Dirks, M, Pflugrad, H, Haag, K et al. · Journal of viral hepatitis · 2017 · DOI
This study looked at whether people who had hepatitis C virus (HCV) infection experience long-lasting fatigue, mood problems, and memory difficulties even after the virus is cleared from their body. Researchers found that 85% of HCV patients reported chronic fatigue and about half experienced depression or anxiety, regardless of whether they still had active virus or had been treated. The findings suggest HCV may cause lasting brain-related effects that persist even after successful treatment.
This study is relevant to ME/CFS research because it demonstrates that viral infections can cause persistent neuropsychiatric and cognitive dysfunction that outlasts viral clearance, a pattern potentially paralleling ME/CFS. The finding that cognitive deficits exist independently of fatigue and mood suggests distinct pathological mechanisms, informing investigation of post-viral syndromes like ME/CFS.

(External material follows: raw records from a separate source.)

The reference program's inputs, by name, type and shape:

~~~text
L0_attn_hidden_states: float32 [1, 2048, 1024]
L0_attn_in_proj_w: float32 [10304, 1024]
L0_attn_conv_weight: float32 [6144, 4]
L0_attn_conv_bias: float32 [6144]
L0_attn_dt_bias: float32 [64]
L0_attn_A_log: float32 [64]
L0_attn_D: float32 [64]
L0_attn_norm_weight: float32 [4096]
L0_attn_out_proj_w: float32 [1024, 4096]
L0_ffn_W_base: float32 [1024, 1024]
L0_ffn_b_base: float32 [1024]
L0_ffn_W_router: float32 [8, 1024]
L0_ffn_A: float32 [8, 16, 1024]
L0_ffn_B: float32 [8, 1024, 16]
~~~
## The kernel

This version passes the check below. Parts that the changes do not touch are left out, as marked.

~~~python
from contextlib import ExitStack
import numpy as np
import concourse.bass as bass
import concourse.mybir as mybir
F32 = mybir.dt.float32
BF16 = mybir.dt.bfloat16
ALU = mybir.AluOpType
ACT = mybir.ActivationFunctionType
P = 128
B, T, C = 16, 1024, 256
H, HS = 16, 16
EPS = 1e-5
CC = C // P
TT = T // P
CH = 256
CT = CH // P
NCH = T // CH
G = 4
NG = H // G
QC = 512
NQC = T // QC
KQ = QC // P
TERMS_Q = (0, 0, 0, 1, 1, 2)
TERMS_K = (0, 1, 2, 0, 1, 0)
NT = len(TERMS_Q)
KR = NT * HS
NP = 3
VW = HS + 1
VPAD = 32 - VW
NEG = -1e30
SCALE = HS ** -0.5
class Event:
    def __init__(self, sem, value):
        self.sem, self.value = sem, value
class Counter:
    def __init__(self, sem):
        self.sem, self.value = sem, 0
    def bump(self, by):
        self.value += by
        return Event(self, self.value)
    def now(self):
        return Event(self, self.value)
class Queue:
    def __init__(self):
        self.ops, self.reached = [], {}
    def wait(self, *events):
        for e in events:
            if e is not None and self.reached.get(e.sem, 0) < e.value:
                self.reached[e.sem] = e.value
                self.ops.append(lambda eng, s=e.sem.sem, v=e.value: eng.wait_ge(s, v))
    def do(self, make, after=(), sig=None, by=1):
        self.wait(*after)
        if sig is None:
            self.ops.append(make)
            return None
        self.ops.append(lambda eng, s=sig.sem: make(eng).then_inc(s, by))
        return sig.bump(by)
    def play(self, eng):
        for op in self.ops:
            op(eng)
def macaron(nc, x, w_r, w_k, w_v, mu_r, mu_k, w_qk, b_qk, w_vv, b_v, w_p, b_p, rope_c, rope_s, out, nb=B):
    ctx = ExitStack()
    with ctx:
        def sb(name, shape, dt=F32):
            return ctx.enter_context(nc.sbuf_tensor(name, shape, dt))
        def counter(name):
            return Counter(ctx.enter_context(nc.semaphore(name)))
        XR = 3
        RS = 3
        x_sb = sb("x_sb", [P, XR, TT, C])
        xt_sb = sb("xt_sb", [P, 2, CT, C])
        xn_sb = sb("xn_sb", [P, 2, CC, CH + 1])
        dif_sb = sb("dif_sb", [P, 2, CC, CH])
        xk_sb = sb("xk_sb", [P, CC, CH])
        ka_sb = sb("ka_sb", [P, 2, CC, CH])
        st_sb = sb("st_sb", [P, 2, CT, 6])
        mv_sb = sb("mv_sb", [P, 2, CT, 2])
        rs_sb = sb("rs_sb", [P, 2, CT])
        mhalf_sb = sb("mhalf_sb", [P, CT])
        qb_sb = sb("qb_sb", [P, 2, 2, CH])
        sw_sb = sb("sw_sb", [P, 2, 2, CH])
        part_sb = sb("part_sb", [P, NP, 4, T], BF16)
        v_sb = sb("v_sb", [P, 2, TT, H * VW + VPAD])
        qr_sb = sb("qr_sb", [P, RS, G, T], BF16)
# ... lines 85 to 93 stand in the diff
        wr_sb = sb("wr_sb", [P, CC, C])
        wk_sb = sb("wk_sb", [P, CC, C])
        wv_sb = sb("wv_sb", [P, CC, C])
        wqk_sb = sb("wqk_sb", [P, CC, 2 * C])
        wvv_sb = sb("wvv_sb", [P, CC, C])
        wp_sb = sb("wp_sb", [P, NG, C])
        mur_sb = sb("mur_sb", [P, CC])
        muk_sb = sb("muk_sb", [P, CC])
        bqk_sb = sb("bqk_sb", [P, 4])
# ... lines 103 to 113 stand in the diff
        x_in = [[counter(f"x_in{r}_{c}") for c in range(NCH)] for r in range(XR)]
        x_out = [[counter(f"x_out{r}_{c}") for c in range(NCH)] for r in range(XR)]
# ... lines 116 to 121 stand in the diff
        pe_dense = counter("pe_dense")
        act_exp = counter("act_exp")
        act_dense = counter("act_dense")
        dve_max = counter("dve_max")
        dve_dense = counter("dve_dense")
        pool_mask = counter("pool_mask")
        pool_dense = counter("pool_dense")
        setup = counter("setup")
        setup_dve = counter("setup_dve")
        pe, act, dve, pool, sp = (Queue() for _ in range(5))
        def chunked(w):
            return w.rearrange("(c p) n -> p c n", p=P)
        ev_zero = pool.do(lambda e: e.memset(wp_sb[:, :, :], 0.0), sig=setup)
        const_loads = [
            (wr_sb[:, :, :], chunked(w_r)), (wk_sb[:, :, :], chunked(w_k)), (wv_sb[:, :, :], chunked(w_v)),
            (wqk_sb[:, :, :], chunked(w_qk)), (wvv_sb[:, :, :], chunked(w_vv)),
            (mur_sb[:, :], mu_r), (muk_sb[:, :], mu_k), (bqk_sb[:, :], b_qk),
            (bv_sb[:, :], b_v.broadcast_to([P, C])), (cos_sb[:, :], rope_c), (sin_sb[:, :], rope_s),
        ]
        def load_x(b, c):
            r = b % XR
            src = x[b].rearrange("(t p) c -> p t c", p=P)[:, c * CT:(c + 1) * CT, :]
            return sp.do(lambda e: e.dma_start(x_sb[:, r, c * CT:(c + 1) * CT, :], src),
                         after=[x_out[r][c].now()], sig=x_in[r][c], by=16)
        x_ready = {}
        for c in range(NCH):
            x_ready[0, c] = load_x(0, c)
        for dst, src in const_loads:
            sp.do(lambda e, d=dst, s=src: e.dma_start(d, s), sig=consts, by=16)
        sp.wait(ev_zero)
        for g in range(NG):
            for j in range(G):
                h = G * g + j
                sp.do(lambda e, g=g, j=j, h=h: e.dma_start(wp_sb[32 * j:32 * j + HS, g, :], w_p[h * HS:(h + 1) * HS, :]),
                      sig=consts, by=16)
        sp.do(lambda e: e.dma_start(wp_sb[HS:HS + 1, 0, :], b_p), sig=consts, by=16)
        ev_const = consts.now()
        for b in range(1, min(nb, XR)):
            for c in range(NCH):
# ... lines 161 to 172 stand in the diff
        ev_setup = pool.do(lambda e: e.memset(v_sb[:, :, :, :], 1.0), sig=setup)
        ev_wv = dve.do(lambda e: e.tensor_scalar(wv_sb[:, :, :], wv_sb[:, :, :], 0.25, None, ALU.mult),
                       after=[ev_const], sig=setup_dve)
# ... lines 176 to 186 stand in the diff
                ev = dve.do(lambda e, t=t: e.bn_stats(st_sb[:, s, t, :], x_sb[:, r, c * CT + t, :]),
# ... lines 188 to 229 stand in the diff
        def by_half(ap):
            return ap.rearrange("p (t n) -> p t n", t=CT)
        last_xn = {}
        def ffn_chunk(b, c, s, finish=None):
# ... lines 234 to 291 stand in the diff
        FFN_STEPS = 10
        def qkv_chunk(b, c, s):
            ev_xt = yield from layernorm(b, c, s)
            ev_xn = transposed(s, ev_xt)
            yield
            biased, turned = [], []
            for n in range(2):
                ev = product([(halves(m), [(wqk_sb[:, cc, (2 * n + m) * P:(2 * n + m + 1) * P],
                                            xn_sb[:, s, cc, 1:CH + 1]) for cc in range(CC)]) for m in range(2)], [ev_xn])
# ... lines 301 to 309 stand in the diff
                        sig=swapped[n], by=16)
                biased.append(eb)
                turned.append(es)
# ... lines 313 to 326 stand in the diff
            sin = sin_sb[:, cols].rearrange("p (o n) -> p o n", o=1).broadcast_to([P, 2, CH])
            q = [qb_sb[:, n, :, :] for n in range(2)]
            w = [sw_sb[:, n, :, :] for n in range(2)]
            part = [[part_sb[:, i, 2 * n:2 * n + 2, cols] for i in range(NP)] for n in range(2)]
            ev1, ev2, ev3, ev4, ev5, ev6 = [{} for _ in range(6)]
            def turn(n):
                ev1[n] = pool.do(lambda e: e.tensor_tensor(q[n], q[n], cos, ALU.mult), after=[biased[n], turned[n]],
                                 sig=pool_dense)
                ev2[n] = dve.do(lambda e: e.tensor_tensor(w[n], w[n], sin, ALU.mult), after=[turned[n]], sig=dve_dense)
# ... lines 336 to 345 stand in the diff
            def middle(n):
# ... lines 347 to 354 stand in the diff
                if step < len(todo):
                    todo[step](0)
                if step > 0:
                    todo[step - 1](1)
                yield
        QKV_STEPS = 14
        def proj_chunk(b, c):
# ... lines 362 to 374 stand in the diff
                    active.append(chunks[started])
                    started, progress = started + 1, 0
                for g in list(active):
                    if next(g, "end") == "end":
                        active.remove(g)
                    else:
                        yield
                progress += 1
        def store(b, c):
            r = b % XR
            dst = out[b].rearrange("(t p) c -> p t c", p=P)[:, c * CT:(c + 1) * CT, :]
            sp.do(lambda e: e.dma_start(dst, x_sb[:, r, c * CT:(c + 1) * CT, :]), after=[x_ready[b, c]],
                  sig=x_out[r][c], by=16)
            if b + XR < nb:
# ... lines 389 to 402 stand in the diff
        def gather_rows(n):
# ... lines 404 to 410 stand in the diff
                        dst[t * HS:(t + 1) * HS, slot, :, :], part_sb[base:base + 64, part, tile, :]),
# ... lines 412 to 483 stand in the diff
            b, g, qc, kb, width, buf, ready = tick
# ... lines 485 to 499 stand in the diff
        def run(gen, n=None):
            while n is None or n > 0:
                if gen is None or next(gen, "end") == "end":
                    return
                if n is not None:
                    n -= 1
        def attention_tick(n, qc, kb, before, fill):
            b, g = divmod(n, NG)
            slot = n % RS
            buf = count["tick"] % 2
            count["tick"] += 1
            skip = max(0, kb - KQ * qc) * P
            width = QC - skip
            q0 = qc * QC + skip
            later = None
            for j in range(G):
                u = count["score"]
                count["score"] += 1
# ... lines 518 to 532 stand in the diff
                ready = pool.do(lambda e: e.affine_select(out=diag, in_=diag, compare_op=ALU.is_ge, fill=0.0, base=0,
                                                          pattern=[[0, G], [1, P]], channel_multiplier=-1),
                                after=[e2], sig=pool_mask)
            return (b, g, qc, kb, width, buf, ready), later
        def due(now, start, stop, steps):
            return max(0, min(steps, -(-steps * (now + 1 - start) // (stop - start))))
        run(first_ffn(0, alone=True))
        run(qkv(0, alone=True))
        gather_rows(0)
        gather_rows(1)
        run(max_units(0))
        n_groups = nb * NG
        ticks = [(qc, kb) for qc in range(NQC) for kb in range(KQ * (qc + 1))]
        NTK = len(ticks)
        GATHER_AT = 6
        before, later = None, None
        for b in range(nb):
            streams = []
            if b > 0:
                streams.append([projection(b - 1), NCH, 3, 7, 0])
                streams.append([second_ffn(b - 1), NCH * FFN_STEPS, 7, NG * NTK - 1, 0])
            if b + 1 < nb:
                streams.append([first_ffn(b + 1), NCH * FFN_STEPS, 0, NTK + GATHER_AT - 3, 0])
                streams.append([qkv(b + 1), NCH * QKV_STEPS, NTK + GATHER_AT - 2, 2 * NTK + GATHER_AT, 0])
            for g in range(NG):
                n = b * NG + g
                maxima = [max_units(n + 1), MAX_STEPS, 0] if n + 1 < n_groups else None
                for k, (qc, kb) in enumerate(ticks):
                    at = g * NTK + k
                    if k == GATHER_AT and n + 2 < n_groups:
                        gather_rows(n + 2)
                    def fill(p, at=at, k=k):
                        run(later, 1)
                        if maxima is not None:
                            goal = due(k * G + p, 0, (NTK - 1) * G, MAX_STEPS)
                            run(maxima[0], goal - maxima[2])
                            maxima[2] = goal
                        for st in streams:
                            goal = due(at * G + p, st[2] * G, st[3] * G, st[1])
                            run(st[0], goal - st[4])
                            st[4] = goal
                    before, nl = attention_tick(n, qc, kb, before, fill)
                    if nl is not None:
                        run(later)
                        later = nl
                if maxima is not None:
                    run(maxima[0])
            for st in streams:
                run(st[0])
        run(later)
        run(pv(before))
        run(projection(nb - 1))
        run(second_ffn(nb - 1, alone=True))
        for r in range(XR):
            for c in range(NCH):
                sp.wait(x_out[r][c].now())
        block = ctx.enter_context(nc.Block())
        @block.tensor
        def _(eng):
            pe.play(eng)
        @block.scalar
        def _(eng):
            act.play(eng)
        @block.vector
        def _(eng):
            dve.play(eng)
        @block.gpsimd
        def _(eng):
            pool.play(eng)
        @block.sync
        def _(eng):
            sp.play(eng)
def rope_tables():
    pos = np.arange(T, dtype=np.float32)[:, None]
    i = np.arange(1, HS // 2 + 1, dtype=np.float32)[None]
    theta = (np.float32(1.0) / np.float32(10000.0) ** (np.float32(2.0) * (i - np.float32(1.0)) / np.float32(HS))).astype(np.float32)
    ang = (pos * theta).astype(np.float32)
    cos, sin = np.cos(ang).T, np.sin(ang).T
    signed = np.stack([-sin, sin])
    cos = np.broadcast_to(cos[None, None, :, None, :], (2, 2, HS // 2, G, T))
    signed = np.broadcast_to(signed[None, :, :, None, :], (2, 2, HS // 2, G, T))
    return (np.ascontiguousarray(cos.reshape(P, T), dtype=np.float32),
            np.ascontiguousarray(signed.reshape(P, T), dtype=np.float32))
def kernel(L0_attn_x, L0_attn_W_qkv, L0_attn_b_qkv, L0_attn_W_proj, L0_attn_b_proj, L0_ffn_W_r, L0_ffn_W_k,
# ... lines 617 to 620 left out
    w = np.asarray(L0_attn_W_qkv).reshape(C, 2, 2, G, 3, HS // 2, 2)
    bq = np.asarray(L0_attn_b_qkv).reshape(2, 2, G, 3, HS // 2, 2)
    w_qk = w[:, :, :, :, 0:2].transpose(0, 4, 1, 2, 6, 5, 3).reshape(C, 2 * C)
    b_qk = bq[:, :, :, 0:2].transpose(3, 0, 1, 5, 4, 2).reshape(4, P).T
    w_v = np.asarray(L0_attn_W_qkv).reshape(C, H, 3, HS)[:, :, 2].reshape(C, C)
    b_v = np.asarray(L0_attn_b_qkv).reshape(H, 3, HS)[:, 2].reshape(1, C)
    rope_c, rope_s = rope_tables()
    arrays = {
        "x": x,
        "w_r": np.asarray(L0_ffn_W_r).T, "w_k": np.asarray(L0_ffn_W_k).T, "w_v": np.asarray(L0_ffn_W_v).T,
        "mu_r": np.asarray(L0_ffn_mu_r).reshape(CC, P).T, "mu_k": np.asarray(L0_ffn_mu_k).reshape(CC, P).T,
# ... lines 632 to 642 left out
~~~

This cross-sectional study cannot establish causation or mechanism—it shows association between HCV exposure and symptoms but not whether HCV directly caused the neuropsychiatric dysfunction or whether other factors contributed. The study does not prove that viral clearance failure or reactivation is responsible; symptoms may reflect persistent immune activation or brain inflammation from prior infection. Findings from an HCV cohort may not directly translate to ME/CFS, which has different epidemiology and pathophysiology.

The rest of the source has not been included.